**Description of the task**. Each entry must be reproduced precisely as it stands.

Records from a dataset:
[Start of section]
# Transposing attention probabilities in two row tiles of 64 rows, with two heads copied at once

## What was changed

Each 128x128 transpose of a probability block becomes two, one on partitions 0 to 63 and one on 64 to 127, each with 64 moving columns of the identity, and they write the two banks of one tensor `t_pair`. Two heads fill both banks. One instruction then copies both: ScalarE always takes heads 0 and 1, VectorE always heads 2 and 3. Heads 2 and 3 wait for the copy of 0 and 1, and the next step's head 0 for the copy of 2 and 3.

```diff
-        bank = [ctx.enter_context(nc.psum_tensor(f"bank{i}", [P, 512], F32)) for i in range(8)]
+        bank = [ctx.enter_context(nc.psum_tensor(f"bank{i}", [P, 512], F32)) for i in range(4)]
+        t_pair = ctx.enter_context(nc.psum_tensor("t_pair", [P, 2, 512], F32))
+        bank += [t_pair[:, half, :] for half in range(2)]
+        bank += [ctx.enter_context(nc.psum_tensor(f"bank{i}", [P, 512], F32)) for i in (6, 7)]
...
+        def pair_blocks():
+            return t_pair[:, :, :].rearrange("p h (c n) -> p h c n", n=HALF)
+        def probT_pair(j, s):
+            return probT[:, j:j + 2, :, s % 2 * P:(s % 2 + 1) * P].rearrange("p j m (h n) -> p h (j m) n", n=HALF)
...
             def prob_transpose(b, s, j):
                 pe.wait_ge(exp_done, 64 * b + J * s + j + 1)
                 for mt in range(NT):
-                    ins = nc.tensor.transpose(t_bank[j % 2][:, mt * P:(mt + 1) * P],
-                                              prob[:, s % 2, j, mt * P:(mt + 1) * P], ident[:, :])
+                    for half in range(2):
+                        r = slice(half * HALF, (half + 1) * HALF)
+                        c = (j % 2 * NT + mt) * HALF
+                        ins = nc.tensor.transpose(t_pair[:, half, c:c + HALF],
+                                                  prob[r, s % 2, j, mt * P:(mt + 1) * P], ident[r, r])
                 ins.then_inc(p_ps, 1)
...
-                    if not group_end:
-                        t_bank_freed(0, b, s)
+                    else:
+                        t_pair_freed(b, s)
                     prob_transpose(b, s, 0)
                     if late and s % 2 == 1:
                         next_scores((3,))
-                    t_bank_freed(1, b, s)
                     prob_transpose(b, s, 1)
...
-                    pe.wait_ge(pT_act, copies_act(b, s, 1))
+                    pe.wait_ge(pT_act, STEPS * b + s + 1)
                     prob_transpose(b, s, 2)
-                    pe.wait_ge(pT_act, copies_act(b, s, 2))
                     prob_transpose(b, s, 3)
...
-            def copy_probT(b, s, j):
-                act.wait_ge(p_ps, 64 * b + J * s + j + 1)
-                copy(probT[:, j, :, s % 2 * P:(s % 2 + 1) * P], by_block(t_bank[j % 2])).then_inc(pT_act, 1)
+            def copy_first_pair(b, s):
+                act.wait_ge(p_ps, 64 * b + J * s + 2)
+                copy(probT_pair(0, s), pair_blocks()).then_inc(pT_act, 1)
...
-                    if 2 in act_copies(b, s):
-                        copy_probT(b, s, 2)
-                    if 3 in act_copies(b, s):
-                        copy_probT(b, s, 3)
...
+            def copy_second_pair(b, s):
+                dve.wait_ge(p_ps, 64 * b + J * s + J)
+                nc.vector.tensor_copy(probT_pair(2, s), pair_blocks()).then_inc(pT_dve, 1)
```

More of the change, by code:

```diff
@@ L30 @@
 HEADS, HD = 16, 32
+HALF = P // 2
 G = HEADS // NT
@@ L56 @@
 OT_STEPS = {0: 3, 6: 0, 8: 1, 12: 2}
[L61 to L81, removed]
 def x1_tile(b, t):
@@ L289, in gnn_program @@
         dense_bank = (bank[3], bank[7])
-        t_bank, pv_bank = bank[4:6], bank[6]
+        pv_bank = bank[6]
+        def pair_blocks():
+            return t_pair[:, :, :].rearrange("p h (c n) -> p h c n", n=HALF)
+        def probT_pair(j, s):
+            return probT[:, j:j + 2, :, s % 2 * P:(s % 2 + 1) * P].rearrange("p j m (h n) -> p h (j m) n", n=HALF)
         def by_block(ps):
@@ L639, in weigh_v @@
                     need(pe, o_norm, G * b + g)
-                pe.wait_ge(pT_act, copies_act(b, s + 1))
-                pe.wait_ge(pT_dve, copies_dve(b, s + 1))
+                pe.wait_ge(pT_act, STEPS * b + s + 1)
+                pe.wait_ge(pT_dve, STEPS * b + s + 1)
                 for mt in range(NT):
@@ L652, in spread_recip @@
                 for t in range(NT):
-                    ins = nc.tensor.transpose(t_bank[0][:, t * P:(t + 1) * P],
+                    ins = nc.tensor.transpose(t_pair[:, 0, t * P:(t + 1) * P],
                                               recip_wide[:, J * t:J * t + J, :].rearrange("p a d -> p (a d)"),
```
[End of section]
**Your response**.
# Transposing attention probabilities in two row tiles of 64 rows, with two heads copied at once

## What was changed

Each 128x128 transpose of a probability block becomes two, one on partitions 0 to 63 and one on 64 to 127, each with 64 moving columns of the identity, and they write the two banks of one tensor `t_pair`. Two heads fill both banks. One instruction then copies both: ScalarE always takes heads 0 and 1, VectorE always heads 2 and 3. Heads 2 and 3 wait for the copy of 0 and 1, and the next step's head 0 for the copy of 2 and 3.

```diff
-        bank = [ctx.enter_context(nc.psum_tensor(f"bank{i}", [P, 512], F32)) for i in range(8)]
+        bank = [ctx.enter_context(nc.psum_tensor(f"bank{i}", [P, 512], F32)) for i in range(4)]
+        t_pair = ctx.enter_context(nc.psum_tensor("t_pair", [P, 2, 512], F32))
+        bank += [t_pair[:, half, :] for half in range(2)]
+        bank += [ctx.enter_context(nc.psum_tensor(f"bank{i}", [P, 512], F32)) for i in (6, 7)]
...
+        def pair_blocks():
+            return t_pair[:, :, :].rearrange("p h (c n) -> p h c n", n=HALF)
+        def probT_pair(j, s):
+            return probT[:, j:j + 2, :, s % 2 * P:(s % 2 + 1) * P].rearrange("p j m (h n) -> p h (j m) n", n=HALF)
...
             def prob_transpose(b, s, j):
                 pe.wait_ge(exp_done, 64 * b + J * s + j + 1)
                 for mt in range(NT):
-                    ins = nc.tensor.transpose(t_bank[j % 2][:, mt * P:(mt + 1) * P],
-                                              prob[:, s % 2, j, mt * P:(mt + 1) * P], ident[:, :])
+                    for half in range(2):
+                        r = slice(half * HALF, (half + 1) * HALF)
+                        c = (j % 2 * NT + mt) * HALF
+                        ins = nc.tensor.transpose(t_pair[:, half, c:c + HALF],
+                                                  prob[r, s % 2, j, mt * P:(mt + 1) * P], ident[r, r])
                 ins.then_inc(p_ps, 1)
...
-                    if not group_end:
-                        t_bank_freed(0, b, s)
+                    else:
+                        t_pair_freed(b, s)
                     prob_transpose(b, s, 0)
                     if late and s % 2 == 1:
                         next_scores((3,))
-                    t_bank_freed(1, b, s)
                     prob_transpose(b, s, 1)
...
-                    pe.wait_ge(pT_act, copies_act(b, s, 1))
+                    pe.wait_ge(pT_act, STEPS * b + s + 1)
                     prob_transpose(b, s, 2)
-                    pe.wait_ge(pT_act, copies_act(b, s, 2))
                     prob_transpose(b, s, 3)
...
-            def copy_probT(b, s, j):
-                act.wait_ge(p_ps, 64 * b + J * s + j + 1)
-                copy(probT[:, j, :, s % 2 * P:(s % 2 + 1) * P], by_block(t_bank[j % 2])).then_inc(pT_act, 1)
+            def copy_first_pair(b, s):
+                act.wait_ge(p_ps, 64 * b + J * s + 2)
+                copy(probT_pair(0, s), pair_blocks()).then_inc(pT_act, 1)
...
-                    if 2 in act_copies(b, s):
-                        copy_probT(b, s, 2)
-                    if 3 in act_copies(b, s):
-                        copy_probT(b, s, 3)
...
+            def copy_second_pair(b, s):
+                dve.wait_ge(p_ps, 64 * b + J * s + J)
+                nc.vector.tensor_copy(probT_pair(2, s), pair_blocks()).then_inc(pT_dve, 1)
```

More of the change, by code:

```diff
@@ L30 @@
 HEADS, HD = 16, 32
+HALF = P // 2
 G = HEADS // NT
@@ L56 @@
 OT_STEPS = {0: 3, 6: 0, 8: 1, 12: 2}
[L61 to L81, removed]
 def x1_tile(b, t):
@@ L289, in gnn_program @@
         dense_bank = (bank[3], bank[7])
-        t_bank, pv_bank = bank[4:6], bank[6]
+        pv_bank = bank[6]
+        def pair_blocks():
+            return t_pair[:, :, :].rearrange("p h (c n) -> p h c n", n=HALF)
+        def probT_pair(j, s):
+            return probT[:, j:j + 2, :, s % 2 * P:(s % 2 + 1) * P].rearrange("p j m (h n) -> p h (j m) n", n=HALF)
         def by_block(ps):
@@ L639, in weigh_v @@
                     need(pe, o_norm, G * b + g)
-                pe.wait_ge(pT_act, copies_act(b, s + 1))
-                pe.wait_ge(pT_dve, copies_dve(b, s + 1))
+                pe.wait_ge(pT_act, STEPS * b + s + 1)
+                pe.wait_ge(pT_dve, STEPS * b + s + 1)
                 for mt in range(NT):
@@ L652, in spread_recip @@
                 for t in range(NT):
-                    ins = nc.tensor.transpose(t_bank[0][:, t * P:(t + 1) * P],
+                    ins = nc.tensor.transpose(t_pair[:, 0, t * P:(t + 1) * P],
                                               recip_wide[:, J * t:J * t + J, :].rearrange("p a d -> p (a d)"),
```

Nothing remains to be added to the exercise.